• EXTRACTED RECORDS:
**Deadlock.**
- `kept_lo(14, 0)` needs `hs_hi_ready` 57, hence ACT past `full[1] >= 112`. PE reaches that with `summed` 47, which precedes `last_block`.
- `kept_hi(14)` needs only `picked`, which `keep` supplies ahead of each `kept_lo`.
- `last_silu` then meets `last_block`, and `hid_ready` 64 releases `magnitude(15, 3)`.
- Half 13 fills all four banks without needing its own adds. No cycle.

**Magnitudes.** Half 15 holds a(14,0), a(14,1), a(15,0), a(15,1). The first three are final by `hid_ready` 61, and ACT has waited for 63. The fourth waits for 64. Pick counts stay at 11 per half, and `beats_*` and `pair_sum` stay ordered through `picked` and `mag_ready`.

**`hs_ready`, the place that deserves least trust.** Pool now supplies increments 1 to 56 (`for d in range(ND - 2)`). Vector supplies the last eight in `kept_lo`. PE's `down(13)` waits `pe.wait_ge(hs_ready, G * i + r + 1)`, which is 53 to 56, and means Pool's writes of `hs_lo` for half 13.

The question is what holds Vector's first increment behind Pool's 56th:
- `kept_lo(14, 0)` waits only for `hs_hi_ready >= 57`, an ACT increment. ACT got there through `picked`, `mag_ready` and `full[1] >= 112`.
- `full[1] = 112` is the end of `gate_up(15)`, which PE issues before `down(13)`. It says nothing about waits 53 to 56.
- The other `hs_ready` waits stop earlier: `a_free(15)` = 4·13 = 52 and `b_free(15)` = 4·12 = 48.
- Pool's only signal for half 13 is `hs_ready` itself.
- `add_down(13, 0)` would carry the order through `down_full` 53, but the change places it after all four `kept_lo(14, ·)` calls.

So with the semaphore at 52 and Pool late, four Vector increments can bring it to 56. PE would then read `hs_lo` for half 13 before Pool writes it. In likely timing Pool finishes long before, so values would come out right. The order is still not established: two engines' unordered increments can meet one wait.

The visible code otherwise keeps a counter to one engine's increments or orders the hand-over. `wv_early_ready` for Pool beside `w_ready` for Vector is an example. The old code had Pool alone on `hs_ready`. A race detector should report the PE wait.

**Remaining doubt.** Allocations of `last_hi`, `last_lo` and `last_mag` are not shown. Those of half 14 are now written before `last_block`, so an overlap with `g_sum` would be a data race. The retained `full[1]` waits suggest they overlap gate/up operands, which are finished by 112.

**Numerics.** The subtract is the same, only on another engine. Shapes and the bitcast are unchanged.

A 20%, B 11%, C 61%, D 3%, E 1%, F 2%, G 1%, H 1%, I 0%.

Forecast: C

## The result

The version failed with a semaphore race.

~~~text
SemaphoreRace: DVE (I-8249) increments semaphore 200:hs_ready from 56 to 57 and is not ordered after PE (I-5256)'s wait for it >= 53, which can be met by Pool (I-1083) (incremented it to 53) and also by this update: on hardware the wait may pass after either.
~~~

* * *

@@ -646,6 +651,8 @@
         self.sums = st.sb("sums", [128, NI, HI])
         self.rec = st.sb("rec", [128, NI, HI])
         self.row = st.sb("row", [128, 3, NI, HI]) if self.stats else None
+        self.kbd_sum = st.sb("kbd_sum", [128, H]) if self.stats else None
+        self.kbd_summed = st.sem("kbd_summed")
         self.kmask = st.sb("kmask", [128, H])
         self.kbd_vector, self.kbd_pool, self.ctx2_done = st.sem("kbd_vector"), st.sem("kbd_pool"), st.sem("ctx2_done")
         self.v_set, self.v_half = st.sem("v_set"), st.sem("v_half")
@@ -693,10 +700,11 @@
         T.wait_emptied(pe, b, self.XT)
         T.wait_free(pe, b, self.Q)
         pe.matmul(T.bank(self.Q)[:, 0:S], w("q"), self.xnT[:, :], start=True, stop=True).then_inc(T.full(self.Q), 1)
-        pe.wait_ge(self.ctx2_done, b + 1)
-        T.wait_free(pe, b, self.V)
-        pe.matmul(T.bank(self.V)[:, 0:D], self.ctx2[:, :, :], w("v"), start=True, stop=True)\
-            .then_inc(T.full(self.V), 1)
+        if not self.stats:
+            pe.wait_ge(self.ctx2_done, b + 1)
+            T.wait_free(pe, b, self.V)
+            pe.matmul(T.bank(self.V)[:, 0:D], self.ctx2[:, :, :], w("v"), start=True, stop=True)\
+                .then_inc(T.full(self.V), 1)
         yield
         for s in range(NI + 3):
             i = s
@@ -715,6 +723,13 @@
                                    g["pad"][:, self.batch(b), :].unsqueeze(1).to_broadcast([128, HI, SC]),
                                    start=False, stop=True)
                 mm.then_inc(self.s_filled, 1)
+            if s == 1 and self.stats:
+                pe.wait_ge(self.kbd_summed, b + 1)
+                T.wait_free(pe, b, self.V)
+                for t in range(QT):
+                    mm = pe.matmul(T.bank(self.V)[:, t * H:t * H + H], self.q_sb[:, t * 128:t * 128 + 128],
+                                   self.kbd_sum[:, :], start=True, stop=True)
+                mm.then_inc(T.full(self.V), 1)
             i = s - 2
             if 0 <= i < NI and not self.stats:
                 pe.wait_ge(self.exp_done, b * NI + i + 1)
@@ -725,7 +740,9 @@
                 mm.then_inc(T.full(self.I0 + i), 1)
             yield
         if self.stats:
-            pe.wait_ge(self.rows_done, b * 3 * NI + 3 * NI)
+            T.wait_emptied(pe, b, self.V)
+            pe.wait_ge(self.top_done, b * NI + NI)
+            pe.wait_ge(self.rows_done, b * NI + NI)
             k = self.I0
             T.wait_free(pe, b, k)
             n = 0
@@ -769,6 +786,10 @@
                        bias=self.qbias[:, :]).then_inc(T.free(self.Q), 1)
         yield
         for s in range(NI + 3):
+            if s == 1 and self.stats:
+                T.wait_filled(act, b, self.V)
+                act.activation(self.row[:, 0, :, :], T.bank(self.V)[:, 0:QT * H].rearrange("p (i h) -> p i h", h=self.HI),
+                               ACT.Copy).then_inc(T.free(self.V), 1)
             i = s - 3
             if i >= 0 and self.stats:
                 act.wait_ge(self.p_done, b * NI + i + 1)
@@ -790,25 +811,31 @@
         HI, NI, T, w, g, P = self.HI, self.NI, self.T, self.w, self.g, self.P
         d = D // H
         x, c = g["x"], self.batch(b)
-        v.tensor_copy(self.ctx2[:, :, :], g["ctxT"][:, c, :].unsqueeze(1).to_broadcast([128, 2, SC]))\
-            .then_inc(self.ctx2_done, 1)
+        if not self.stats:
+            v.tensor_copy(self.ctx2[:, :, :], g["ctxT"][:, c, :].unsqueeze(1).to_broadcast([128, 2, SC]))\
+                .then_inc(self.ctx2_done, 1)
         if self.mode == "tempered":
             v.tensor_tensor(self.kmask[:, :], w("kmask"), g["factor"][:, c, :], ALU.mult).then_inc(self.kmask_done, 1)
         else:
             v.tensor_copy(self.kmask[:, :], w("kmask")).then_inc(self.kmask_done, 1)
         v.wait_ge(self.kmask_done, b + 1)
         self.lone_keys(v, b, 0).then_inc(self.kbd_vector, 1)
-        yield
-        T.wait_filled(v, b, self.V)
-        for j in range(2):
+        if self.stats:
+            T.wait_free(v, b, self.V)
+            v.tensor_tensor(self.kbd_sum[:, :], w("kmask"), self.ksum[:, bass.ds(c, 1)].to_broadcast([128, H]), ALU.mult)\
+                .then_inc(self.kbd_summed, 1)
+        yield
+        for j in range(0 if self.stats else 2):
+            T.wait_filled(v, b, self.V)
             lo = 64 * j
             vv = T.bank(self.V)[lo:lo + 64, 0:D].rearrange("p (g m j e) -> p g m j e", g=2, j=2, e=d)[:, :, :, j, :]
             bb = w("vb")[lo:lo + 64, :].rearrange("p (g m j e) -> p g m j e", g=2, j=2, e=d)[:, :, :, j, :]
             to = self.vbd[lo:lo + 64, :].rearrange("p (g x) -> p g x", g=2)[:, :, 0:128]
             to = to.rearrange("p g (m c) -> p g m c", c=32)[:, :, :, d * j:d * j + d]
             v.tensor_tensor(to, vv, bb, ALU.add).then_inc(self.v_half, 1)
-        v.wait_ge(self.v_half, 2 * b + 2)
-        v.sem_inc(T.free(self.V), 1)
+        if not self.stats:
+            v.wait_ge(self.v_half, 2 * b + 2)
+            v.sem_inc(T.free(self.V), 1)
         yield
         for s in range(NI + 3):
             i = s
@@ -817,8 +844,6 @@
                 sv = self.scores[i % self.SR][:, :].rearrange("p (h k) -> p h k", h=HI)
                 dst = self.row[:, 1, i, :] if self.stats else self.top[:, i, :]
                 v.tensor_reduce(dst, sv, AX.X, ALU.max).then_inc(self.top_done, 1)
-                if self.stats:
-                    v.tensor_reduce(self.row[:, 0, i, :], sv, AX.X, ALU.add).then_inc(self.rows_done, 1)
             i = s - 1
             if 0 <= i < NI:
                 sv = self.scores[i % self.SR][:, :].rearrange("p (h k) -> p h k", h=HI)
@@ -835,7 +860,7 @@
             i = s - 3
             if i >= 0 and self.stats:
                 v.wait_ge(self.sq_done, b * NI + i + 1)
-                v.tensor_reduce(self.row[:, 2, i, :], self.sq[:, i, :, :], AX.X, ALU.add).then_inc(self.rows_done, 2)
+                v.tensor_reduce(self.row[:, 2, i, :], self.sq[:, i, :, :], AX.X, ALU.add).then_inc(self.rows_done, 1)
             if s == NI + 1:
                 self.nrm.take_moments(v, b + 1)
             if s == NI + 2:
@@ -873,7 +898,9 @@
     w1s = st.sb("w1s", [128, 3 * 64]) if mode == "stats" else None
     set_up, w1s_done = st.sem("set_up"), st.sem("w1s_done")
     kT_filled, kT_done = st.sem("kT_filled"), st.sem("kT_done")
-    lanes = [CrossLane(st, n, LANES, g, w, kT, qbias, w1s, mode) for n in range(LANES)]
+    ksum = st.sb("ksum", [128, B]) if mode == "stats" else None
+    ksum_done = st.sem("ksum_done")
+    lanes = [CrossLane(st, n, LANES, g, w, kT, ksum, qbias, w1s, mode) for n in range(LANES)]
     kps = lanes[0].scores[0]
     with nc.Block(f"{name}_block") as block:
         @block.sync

• DESCRIPTION OF THE TASK:
Above are the entries. Copy exactly the part that opens with the line containing "- Pool's only" and closes with the line containing "So with the", and no more.

• EXERCISE RESPONSE:
- Pool's only signal for half 13 is `hs_ready` itself.
- `add_down(13, 0)` would carry the order through `down_full` 53, but the change places it after all four `kept_lo(14, ·)` calls.

So with the semaphore at 52 and Pool late, four Vector increments can bring it to 56. PE would then read `hs_lo` for half 13 before Pool writes it. In likely timing Pool finishes long before, so values would come out right. The order is still not established: two engines' unordered increments can meet one wait.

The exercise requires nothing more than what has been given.